## WHAT TO DO
Report how many lines below contain the word "PRODS". Give only the number.

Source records
════════

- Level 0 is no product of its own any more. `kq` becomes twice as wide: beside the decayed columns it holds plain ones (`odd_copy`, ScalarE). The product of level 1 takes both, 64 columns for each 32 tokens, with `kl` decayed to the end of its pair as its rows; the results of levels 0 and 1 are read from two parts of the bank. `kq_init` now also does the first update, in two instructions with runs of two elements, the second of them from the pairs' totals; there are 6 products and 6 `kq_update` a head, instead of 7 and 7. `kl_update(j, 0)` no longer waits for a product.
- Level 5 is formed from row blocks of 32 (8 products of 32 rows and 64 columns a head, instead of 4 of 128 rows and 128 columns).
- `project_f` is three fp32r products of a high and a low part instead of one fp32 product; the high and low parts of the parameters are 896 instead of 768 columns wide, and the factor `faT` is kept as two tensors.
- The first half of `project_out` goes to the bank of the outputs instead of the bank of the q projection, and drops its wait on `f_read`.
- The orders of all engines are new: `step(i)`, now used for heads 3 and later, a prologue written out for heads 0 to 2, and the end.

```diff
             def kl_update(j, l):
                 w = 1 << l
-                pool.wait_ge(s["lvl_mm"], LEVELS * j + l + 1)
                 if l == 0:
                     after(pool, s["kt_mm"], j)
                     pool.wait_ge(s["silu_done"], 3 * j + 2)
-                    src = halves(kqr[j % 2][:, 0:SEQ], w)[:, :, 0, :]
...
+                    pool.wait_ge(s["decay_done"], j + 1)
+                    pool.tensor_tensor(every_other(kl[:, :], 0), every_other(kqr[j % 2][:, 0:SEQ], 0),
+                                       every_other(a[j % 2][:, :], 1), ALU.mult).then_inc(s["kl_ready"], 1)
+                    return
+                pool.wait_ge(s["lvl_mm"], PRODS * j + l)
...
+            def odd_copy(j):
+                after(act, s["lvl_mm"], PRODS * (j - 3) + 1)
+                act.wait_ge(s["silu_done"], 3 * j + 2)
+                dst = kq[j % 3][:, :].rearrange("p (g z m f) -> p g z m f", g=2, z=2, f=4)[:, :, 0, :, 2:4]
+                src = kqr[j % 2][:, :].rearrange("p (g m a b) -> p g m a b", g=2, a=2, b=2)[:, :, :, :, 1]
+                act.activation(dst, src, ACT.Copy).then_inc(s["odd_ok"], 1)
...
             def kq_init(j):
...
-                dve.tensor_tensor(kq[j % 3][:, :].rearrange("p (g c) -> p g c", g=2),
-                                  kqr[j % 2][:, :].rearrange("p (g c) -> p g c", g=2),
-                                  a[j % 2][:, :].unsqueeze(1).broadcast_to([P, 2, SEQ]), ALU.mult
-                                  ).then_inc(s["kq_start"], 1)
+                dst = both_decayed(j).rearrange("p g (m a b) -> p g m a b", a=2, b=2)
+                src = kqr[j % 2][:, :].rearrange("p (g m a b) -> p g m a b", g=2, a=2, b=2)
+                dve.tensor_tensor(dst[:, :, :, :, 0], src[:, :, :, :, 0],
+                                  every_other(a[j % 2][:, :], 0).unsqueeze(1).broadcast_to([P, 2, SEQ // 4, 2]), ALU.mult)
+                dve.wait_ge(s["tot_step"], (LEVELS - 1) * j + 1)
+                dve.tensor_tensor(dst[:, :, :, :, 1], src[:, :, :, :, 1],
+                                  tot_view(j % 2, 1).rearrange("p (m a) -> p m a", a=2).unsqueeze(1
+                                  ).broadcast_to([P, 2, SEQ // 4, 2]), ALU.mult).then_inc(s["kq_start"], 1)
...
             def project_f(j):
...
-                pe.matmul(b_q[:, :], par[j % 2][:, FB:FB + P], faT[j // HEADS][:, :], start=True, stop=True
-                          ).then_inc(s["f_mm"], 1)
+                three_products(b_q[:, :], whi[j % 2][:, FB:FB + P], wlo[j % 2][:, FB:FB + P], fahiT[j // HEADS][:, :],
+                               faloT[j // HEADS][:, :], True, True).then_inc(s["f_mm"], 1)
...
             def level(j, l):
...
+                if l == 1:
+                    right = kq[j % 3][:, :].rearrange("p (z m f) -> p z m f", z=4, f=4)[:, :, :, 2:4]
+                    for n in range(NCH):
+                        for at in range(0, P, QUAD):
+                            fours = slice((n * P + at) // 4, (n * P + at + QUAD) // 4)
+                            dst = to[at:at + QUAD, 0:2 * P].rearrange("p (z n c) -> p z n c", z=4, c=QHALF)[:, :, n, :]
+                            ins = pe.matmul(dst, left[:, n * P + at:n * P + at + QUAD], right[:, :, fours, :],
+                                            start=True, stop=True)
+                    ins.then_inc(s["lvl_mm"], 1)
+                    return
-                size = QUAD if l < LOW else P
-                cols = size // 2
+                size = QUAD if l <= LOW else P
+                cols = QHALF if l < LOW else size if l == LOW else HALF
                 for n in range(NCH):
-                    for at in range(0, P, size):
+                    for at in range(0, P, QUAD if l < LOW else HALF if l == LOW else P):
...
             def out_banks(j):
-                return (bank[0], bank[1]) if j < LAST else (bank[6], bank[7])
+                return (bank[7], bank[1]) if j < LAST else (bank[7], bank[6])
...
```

════════

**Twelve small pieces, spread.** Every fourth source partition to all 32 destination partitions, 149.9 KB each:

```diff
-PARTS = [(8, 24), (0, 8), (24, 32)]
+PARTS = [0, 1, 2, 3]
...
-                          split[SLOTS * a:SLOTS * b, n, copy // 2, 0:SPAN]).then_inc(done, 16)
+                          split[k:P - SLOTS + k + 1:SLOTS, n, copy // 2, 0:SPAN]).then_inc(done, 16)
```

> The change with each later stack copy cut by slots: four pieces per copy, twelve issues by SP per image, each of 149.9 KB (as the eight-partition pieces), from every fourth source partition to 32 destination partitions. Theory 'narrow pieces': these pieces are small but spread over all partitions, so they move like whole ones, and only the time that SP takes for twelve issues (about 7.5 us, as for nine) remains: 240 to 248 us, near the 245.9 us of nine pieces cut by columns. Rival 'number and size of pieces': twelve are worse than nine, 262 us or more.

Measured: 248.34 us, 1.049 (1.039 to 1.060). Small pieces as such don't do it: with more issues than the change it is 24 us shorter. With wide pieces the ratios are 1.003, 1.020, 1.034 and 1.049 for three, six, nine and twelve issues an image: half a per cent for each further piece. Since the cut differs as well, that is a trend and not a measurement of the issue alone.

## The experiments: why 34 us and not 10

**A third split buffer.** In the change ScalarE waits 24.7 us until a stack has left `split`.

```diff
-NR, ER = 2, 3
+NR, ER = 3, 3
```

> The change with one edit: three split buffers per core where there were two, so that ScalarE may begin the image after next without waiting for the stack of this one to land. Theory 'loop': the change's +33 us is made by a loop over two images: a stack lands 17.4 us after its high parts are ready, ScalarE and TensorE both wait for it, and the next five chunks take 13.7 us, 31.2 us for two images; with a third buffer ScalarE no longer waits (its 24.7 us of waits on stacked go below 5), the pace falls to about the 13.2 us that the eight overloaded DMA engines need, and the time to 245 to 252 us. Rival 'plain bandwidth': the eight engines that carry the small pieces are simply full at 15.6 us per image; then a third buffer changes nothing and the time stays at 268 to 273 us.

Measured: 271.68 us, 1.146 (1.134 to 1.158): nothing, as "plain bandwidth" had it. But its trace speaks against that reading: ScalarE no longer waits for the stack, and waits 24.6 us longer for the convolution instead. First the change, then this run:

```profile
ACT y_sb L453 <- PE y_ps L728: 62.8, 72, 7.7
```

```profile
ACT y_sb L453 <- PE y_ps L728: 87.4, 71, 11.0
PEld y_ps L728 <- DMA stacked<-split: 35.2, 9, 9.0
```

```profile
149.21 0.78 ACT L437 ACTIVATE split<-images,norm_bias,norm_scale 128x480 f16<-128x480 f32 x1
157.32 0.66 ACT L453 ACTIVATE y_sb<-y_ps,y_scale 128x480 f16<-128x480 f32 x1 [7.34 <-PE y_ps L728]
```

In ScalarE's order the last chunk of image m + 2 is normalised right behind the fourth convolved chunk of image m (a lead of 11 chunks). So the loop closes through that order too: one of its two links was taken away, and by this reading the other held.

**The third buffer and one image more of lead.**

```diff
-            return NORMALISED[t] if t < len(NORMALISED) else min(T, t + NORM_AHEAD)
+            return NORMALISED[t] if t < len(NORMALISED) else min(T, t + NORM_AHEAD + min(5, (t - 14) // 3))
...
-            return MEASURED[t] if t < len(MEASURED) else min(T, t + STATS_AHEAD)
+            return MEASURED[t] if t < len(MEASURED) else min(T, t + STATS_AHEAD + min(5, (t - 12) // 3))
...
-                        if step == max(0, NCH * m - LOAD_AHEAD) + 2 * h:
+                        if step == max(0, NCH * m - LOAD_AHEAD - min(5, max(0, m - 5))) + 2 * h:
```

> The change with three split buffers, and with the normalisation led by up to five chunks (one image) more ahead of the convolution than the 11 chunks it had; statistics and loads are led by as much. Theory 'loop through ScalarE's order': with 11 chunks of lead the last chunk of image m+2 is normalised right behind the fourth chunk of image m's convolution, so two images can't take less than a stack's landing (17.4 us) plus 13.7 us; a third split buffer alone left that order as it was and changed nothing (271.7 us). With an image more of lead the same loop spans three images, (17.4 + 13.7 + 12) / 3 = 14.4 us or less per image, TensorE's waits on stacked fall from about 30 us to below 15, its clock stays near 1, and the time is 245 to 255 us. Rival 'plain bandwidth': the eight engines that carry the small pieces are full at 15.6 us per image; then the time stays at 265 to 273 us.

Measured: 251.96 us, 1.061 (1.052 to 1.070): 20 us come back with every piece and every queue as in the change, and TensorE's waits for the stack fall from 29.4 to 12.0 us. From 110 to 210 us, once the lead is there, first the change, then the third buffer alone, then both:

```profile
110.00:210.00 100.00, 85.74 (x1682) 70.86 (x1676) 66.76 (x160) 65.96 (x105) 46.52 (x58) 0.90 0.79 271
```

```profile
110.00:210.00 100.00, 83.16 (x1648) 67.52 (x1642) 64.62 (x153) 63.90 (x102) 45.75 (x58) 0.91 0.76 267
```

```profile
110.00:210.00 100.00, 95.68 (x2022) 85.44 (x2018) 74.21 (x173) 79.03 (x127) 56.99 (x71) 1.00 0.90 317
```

════════

## ANSWER TO THE PROBLEM
2